Pizza shop owner Fred Ciampa, who was not working, said his staff told him they did not know the three men involved in the fight before.
“Nothing like this has ever happened before,” he said. “We’re like an institution here. Everybody knows us.”
Boston police released few details yesterday on what triggered the outburst, other than that all three male victims had arrest records and were involved in gangs.
“The altercation began inside and made its way outside,” Driscoll said. “One individual pulled out a knife. The other individual pulled out a gun and was able to shoot the two other individuals.”

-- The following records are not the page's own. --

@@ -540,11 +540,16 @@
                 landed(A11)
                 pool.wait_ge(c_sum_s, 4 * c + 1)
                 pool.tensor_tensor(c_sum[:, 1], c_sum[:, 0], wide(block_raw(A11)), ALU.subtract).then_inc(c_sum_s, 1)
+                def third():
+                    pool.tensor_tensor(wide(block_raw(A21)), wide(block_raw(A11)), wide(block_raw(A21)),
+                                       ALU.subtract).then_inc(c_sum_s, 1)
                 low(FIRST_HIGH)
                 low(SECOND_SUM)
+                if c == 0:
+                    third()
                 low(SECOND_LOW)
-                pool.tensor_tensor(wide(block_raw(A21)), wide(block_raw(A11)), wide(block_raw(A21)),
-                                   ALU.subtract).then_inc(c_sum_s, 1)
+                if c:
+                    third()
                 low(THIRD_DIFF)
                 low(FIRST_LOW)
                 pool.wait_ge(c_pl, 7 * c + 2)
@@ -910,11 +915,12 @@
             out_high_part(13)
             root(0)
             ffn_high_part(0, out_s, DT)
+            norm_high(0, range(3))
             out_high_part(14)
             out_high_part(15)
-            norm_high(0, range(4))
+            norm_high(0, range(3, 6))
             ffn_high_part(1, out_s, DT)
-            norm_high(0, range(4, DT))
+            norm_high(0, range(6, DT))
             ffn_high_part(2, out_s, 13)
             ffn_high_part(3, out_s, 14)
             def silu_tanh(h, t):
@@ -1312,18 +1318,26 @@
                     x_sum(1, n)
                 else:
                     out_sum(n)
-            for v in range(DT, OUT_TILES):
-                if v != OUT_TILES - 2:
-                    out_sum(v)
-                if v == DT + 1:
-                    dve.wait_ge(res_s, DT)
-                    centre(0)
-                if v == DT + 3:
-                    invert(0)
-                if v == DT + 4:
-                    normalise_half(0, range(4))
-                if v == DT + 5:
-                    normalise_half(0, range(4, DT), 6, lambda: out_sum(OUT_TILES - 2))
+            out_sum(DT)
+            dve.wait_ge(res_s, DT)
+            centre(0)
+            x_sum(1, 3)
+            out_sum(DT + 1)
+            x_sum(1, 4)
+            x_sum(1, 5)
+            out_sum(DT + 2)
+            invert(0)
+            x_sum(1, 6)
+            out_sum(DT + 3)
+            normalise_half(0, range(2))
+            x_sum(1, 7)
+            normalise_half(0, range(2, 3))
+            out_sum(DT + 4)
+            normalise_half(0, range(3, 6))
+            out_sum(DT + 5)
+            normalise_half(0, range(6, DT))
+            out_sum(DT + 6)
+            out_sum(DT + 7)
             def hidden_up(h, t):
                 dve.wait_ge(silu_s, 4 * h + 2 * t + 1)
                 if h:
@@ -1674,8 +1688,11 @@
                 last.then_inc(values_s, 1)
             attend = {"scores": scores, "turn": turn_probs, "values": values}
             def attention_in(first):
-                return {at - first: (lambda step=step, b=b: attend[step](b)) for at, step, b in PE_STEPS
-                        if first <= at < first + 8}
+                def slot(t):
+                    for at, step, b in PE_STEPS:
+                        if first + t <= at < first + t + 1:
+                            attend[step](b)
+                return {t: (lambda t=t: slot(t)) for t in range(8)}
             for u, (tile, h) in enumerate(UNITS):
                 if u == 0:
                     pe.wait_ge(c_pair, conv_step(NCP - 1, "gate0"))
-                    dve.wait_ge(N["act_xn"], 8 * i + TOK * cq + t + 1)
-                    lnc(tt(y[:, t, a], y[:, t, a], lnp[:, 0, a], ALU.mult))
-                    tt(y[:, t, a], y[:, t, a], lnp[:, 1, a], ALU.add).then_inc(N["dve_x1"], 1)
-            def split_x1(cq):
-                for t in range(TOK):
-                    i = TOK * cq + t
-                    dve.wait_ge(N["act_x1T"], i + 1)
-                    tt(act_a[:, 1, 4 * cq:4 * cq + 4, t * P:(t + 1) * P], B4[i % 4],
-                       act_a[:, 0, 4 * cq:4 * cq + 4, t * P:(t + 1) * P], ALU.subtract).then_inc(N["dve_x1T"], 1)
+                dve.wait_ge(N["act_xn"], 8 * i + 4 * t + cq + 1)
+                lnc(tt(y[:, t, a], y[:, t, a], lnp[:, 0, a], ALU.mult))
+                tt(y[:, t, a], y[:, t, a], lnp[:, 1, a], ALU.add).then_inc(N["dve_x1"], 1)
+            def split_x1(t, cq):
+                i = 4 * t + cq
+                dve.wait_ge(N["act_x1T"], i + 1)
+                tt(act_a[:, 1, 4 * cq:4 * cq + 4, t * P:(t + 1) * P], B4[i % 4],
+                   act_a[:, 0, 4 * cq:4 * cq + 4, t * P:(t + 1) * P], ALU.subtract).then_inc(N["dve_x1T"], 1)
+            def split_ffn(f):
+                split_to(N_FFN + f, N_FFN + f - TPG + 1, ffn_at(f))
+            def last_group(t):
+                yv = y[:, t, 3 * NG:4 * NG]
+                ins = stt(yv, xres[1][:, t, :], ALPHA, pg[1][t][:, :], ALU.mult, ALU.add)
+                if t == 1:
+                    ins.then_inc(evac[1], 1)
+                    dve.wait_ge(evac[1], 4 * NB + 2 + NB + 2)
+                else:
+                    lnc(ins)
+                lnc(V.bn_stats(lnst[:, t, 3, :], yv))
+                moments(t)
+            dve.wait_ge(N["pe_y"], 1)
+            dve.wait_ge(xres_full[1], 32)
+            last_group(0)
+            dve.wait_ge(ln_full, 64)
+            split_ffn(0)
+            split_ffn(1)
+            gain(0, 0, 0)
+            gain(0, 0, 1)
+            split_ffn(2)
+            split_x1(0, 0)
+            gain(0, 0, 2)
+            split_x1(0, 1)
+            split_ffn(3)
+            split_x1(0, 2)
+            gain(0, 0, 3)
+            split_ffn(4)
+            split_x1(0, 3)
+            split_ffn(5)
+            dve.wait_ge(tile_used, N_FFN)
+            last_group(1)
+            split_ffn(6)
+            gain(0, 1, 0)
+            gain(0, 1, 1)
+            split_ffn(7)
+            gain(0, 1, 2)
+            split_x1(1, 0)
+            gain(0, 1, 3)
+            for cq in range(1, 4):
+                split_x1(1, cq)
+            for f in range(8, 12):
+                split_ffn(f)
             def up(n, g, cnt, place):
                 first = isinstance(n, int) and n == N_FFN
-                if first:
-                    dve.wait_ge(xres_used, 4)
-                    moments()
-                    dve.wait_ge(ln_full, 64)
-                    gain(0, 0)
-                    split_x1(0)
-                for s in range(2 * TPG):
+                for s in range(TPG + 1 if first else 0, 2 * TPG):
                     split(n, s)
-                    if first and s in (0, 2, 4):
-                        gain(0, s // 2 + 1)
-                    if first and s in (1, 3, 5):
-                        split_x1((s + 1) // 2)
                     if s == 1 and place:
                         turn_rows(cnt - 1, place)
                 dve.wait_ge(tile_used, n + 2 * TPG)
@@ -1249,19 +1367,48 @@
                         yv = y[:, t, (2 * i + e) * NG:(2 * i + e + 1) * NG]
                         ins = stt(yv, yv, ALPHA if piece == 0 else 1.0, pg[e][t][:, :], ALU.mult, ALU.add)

The 20-year-old who wielded the knife, identified by his friends and a police source as Johnnel “Bo” Cruz Nova of Jamaica Plain, managed to fatally stab his 20-year-old foe before that man fatally shot him and mortally wounded his 28-year-old friend.
Eric Vila, 21, a tattoo artist, said he bumped into Cruz Nova as the two friends ordered pizza at Same Old Place moments before the shootings. They talked about expanding the tattoo of a .38 snub-nosed revolver on his friend’s right arm.
“He told me, ‘I’m trying to do my whole arm. I want to put ‘Money, respect, power, with a whole bunch of gunsmoke. Can you do that?’ I told him no problem. See me tomorrow. ... I said, ‘You be careful,’ ” recalled Vila, who left the pizzeria to go to a 7-Eleven, only to get a phone call minutes later that his pal had been shot.